じーん。としてくるなぁ。いのちをそまつにしちゃいけないなぁ、と思ってしまうよ。生きのこるのが少ないから、いっぱい生む。これも自然界のやくそくごとなのかもしれないね。どうだい?
そういう世界に生きてるんだよ。ボクたちも。
ハリヨに言われる。「あなたたちもそうですよ」。
このことばは重いね。じつはこの「ふたり」も多くの兄弟がなくなっていく中で、たまたまそだっていったき(・)せき(・・)のようないのちを持っていることに気づく。
【わき水】
「とまることなく、わきつづけるわき水」
ボクは、これってイメージだよな、と思う。このわき水はきっと「いのち」をあらわしているよね。次々に生まれてくるいのち。そしてなくなっていくいのち。でもつきてなくなることはない。こんこんとわいている。生きている、っていうイメージじゃないかな。
そしてそこで「ふたり」は「考える」。「考えて、考えて、考えて……」。
このページいいよ。きみもいっしょに「考えて、考えて、考えて、……」。
そして、なにかをピーンとつかんでみよう。
考える世界だって、このわき水と同じ。ふつふつふつ、ふつふつふつ、……。たくさんわいてこないかい。
ボクのさいのうもだよ。ムフフフフフ。
【もしも】
タナゴとライギョが「もしも」を言いあう。な、考えるっていうことは「もしも」にいきつくだろう!
この「もしも」の会話はいいね。
「生まれた魚がぜんぶおとなになったら」
→ さぁてどうなるでしょう?
きみの意見を聞きたいな。
「ライギョが池の魚をぜんぶ食べてしまったら」
→ さぁてどうなるか?
これもきみの意見を聞きたい。
ここでわらい出す「ふたり」。
ね、わかったんだよ。
なにが?なにがって、へへへ、それがこの話のたいせつなところ。ま、作者からのメッセージ(つたえたいこと)だよね。
「こまる」と言っている。でもそれだけじゃない。そこに自然のおもしろさがある。「よゆう」「ゆとり」「はば」「やりつくさない」「ほどほど」……。そんなことばが、ふとうかんでくる。
つまりは、生きるということをしんけんに考えたら、生きあう、ささえあう、ということがわかってきたんだと思う。

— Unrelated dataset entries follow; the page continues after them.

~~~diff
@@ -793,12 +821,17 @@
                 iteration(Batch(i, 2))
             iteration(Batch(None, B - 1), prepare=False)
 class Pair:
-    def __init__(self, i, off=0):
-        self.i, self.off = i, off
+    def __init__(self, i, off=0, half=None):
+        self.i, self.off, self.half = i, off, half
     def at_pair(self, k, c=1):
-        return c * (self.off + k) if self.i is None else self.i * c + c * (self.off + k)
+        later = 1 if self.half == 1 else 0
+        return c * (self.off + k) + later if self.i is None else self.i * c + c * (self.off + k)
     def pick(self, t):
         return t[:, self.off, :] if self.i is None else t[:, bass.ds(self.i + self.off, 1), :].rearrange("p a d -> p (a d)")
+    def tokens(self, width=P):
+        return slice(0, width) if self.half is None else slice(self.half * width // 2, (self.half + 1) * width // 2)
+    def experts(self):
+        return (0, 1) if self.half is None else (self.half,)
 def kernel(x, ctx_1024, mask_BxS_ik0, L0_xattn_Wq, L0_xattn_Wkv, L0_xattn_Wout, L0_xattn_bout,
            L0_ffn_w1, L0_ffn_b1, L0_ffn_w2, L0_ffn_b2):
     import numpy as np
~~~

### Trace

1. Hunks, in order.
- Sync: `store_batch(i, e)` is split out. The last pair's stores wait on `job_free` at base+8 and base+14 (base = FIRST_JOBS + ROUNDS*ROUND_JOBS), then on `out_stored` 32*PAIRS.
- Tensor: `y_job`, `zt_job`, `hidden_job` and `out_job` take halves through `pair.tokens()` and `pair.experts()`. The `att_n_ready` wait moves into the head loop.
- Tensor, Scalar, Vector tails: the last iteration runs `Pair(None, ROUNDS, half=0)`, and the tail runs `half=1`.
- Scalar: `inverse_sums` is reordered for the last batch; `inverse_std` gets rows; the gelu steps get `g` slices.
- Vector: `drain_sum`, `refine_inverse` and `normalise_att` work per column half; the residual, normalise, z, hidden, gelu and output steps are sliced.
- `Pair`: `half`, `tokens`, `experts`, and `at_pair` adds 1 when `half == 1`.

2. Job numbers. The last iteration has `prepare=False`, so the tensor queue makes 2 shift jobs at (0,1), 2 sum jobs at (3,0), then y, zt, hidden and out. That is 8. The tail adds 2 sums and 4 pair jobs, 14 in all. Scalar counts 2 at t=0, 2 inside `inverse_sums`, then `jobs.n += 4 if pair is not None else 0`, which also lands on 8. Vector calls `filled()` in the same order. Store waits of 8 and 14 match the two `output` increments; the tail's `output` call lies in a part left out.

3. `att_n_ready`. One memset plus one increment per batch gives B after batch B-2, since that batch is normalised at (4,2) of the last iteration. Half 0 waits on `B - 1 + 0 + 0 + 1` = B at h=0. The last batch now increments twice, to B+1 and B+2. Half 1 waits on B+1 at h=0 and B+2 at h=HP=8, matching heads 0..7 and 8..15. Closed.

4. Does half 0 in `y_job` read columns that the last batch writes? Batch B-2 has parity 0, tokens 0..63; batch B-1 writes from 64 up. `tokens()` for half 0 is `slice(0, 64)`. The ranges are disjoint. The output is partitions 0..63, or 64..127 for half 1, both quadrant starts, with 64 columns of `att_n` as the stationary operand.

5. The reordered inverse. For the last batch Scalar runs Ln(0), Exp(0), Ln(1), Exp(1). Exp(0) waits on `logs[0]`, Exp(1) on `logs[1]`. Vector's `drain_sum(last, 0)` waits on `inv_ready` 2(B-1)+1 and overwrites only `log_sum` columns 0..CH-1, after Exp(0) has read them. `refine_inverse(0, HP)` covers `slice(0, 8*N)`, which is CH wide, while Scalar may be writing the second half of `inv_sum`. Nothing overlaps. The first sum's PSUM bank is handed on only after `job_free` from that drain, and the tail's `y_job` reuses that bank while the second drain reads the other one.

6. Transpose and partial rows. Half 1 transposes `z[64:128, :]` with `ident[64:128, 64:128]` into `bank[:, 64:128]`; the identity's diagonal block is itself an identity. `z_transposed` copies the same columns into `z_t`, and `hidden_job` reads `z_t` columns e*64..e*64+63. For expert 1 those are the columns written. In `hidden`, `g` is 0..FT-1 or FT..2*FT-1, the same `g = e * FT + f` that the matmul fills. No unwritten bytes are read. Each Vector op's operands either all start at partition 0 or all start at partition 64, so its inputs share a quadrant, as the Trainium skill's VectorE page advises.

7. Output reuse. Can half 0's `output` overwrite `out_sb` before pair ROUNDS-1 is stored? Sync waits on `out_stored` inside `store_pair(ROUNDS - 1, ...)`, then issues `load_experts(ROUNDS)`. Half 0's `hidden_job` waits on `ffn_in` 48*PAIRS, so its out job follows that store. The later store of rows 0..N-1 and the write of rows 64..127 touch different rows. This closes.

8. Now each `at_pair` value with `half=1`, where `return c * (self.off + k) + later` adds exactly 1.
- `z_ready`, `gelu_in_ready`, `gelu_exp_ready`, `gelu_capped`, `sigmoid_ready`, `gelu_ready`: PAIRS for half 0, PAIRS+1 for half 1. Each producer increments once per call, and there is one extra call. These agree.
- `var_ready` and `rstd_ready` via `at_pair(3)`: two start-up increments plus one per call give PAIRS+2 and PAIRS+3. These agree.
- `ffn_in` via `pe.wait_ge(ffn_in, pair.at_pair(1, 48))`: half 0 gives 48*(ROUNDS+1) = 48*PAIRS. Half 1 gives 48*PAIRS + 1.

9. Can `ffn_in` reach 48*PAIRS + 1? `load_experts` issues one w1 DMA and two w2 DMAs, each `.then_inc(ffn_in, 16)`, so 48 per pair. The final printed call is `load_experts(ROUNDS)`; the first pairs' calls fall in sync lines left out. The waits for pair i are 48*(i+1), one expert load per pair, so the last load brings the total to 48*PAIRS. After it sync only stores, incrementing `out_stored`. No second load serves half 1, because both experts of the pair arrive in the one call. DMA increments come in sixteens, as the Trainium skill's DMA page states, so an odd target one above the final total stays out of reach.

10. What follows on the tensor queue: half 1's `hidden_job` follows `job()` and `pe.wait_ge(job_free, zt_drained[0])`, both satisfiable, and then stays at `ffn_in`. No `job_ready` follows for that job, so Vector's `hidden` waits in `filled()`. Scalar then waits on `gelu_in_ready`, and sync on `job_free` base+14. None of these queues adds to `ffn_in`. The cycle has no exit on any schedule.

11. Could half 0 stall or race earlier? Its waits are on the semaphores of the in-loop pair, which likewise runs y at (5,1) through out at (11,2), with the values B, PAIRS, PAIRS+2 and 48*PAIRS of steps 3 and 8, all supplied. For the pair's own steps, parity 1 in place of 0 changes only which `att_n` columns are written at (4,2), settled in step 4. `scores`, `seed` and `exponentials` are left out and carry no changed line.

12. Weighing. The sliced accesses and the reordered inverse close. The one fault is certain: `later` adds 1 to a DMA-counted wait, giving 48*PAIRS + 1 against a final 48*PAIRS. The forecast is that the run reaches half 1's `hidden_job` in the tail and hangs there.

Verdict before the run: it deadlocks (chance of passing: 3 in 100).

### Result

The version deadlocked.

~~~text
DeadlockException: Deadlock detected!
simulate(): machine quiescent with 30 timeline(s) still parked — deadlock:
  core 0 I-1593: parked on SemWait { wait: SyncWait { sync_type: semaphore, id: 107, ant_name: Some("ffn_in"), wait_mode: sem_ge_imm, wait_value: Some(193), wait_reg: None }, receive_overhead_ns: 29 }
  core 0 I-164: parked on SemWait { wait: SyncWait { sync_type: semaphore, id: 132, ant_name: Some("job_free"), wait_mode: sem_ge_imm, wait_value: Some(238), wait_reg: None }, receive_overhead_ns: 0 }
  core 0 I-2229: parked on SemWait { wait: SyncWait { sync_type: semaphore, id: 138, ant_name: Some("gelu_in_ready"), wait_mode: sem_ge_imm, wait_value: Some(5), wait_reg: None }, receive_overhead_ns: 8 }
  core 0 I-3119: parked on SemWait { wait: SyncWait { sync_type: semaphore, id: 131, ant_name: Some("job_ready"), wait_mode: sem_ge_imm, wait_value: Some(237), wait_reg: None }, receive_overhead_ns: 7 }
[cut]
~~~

もっともっと、大きな大きな、はば(・・)やわく(・・)で、「なかよし」の意味があるんだな。「なかよし」の意味をもっともっと広げていったらどうなる?
大きな大きな「なかのよさ」を、ボクら人間も持ちたいよね。
なんか考えさせられる。これもいい作品だよ。ケッサクだな。よーし。考えて、考えて、考えて。
「人は……」「自然は……」「生きるってことは……」「『なかよし』というのは……」。これにくっつく文を考えてみよう。
魚の話だけど、魚だけの話にとどまらない。
ボクはだから「二ひき」って書かなかった。「ふたり」って書いた。これはボクのメッセージだよ。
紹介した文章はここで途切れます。